The gathered information is bundled in a ZIP file, also known as logs, and is sent to the attackers’ C&C server via a POST request, along with a system profile report that assigns a unique identifier to the victim’s equipment.

In terms of bypassing BlackGuard’s capabilities are still under development, but some systems are already in place to avoid detection and analysis. First, the malware is packed with a crypter, and the code is obfuscated using base64. Finally, it will inspect the operating system’s processes and try to block any actions linked to antivirus software or sandboxing once it landed on a vulnerable workstation.

How to avoid the installation of malware? 

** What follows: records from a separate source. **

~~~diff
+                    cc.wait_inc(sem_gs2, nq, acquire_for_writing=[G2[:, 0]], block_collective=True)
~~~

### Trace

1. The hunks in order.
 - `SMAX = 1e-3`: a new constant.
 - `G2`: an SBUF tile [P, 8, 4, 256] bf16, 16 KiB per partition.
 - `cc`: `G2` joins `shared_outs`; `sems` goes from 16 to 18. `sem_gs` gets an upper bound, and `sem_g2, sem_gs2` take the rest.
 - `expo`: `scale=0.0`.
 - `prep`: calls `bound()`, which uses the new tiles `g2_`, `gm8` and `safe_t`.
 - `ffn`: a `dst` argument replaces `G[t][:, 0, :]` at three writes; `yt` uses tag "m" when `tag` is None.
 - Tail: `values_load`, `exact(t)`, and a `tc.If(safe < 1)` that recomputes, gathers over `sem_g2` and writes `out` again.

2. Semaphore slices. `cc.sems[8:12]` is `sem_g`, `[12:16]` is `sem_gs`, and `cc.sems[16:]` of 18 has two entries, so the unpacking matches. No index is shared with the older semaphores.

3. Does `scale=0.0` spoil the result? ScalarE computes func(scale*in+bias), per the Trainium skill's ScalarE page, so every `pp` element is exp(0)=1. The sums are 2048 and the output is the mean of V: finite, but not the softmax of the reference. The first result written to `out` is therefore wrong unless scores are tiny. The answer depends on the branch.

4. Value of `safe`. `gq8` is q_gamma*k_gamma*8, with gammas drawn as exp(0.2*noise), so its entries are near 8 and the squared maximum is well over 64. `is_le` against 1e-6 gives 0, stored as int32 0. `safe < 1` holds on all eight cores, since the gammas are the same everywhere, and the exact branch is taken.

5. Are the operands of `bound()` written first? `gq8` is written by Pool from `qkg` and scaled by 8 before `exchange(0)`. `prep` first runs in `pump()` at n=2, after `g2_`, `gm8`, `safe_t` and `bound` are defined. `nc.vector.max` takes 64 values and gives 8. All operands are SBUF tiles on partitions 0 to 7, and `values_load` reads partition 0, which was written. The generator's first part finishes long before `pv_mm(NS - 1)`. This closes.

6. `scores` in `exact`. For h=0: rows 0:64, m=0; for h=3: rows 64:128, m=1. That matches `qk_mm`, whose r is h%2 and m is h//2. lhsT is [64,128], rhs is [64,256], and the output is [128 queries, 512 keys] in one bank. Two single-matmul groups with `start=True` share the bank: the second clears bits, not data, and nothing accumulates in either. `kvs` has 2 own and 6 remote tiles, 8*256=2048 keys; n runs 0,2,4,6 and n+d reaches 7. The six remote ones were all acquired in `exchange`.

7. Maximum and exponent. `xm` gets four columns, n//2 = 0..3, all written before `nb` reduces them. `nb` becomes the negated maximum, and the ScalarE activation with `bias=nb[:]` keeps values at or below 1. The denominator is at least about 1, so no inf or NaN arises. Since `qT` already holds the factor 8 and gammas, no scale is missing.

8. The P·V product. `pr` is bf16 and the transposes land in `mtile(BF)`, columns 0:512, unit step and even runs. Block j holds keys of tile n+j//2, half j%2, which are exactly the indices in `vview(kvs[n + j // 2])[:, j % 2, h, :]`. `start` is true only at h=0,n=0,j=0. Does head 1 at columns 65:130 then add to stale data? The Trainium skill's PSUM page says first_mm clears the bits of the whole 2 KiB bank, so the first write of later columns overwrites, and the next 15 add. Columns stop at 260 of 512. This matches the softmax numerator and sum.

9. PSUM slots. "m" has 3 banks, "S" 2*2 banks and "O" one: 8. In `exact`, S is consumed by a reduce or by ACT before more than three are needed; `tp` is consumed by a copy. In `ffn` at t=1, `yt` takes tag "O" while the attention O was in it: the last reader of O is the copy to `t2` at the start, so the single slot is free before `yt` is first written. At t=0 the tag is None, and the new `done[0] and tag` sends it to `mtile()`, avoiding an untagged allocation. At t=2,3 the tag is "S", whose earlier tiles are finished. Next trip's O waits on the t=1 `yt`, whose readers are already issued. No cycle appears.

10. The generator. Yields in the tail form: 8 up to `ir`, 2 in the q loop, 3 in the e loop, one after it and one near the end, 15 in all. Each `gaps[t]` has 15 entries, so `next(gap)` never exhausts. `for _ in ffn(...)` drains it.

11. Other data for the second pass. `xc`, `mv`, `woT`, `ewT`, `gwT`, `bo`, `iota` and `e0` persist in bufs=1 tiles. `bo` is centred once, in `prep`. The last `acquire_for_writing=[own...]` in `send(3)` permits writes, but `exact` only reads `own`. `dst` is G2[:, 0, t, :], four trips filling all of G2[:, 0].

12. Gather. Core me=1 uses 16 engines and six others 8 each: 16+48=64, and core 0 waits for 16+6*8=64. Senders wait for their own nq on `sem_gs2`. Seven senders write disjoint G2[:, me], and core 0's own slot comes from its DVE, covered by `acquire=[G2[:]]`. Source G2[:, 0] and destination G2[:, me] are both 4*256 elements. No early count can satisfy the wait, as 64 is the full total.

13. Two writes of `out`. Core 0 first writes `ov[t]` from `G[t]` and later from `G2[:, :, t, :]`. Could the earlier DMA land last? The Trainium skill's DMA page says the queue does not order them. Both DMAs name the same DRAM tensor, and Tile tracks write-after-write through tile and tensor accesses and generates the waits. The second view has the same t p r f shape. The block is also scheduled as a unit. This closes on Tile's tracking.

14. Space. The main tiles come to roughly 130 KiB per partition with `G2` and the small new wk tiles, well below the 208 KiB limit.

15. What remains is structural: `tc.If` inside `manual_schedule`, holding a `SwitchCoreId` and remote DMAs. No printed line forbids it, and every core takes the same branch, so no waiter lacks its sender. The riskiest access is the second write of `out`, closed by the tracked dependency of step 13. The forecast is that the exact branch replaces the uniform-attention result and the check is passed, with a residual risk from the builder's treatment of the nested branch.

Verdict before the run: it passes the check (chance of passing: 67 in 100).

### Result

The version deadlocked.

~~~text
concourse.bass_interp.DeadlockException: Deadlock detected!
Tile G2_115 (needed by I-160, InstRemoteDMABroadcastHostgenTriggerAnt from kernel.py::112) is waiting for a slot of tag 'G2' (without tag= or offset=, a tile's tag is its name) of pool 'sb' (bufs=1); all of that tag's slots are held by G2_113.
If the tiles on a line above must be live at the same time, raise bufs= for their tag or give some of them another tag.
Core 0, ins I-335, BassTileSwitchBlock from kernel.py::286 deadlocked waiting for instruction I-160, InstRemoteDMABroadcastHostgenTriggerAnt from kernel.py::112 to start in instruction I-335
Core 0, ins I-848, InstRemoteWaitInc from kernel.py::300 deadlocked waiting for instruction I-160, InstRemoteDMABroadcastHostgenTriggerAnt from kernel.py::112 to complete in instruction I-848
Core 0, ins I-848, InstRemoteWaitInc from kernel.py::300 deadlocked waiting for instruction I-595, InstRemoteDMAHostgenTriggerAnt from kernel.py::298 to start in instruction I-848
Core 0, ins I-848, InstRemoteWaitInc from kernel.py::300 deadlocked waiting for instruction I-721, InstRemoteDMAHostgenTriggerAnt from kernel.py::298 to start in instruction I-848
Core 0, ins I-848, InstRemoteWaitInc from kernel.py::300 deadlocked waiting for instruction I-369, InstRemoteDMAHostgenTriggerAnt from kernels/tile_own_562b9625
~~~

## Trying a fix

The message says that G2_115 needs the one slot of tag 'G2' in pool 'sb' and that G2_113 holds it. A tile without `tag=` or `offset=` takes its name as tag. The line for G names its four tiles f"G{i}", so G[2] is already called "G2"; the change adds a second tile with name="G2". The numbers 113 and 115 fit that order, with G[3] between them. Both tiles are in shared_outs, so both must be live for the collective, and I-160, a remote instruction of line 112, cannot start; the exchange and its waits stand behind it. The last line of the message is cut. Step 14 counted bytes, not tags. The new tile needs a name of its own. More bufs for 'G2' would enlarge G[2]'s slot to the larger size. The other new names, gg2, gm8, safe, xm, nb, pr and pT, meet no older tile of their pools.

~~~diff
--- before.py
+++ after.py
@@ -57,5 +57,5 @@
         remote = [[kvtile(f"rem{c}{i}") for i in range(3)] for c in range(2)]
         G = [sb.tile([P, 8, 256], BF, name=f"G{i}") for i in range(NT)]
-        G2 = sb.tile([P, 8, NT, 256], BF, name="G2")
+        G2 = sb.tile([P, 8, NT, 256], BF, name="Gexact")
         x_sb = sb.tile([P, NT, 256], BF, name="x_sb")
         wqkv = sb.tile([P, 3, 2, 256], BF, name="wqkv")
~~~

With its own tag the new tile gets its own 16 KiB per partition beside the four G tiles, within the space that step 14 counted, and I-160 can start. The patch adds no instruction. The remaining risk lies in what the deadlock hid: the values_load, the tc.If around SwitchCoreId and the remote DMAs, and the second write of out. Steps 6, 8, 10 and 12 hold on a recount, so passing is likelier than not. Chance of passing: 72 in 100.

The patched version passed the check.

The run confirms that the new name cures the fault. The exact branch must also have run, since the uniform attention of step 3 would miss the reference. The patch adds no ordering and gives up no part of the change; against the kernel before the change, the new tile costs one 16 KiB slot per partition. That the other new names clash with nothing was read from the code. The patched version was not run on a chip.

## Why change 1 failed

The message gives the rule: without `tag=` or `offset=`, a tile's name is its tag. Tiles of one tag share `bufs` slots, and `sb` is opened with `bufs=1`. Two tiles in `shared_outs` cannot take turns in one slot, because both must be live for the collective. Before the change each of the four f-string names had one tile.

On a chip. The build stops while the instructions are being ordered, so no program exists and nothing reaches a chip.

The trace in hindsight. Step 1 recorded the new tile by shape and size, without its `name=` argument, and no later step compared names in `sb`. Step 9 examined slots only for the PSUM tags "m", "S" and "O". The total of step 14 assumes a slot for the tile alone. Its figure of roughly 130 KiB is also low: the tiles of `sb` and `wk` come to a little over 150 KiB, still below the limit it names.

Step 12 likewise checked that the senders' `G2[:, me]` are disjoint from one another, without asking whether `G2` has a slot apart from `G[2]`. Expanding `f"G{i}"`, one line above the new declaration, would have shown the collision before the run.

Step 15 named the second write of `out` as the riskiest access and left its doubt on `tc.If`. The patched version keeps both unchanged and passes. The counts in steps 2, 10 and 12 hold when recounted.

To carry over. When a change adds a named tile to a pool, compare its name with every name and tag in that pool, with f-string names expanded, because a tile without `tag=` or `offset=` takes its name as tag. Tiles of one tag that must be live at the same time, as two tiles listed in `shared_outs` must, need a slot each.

To mitigate the risks, you must avoid visiting shady websites and downloading files from untrustworthy or dubious sources. Furthermore, use two-factor authentication, keep your OS and applications updated, and use strong and unique passwords for all your online accounts. If you believe that your computer is already compromised, researchers recommend running a scan with Combo Cleaner Antivirus for Windows to automatically eliminate infiltrated malware.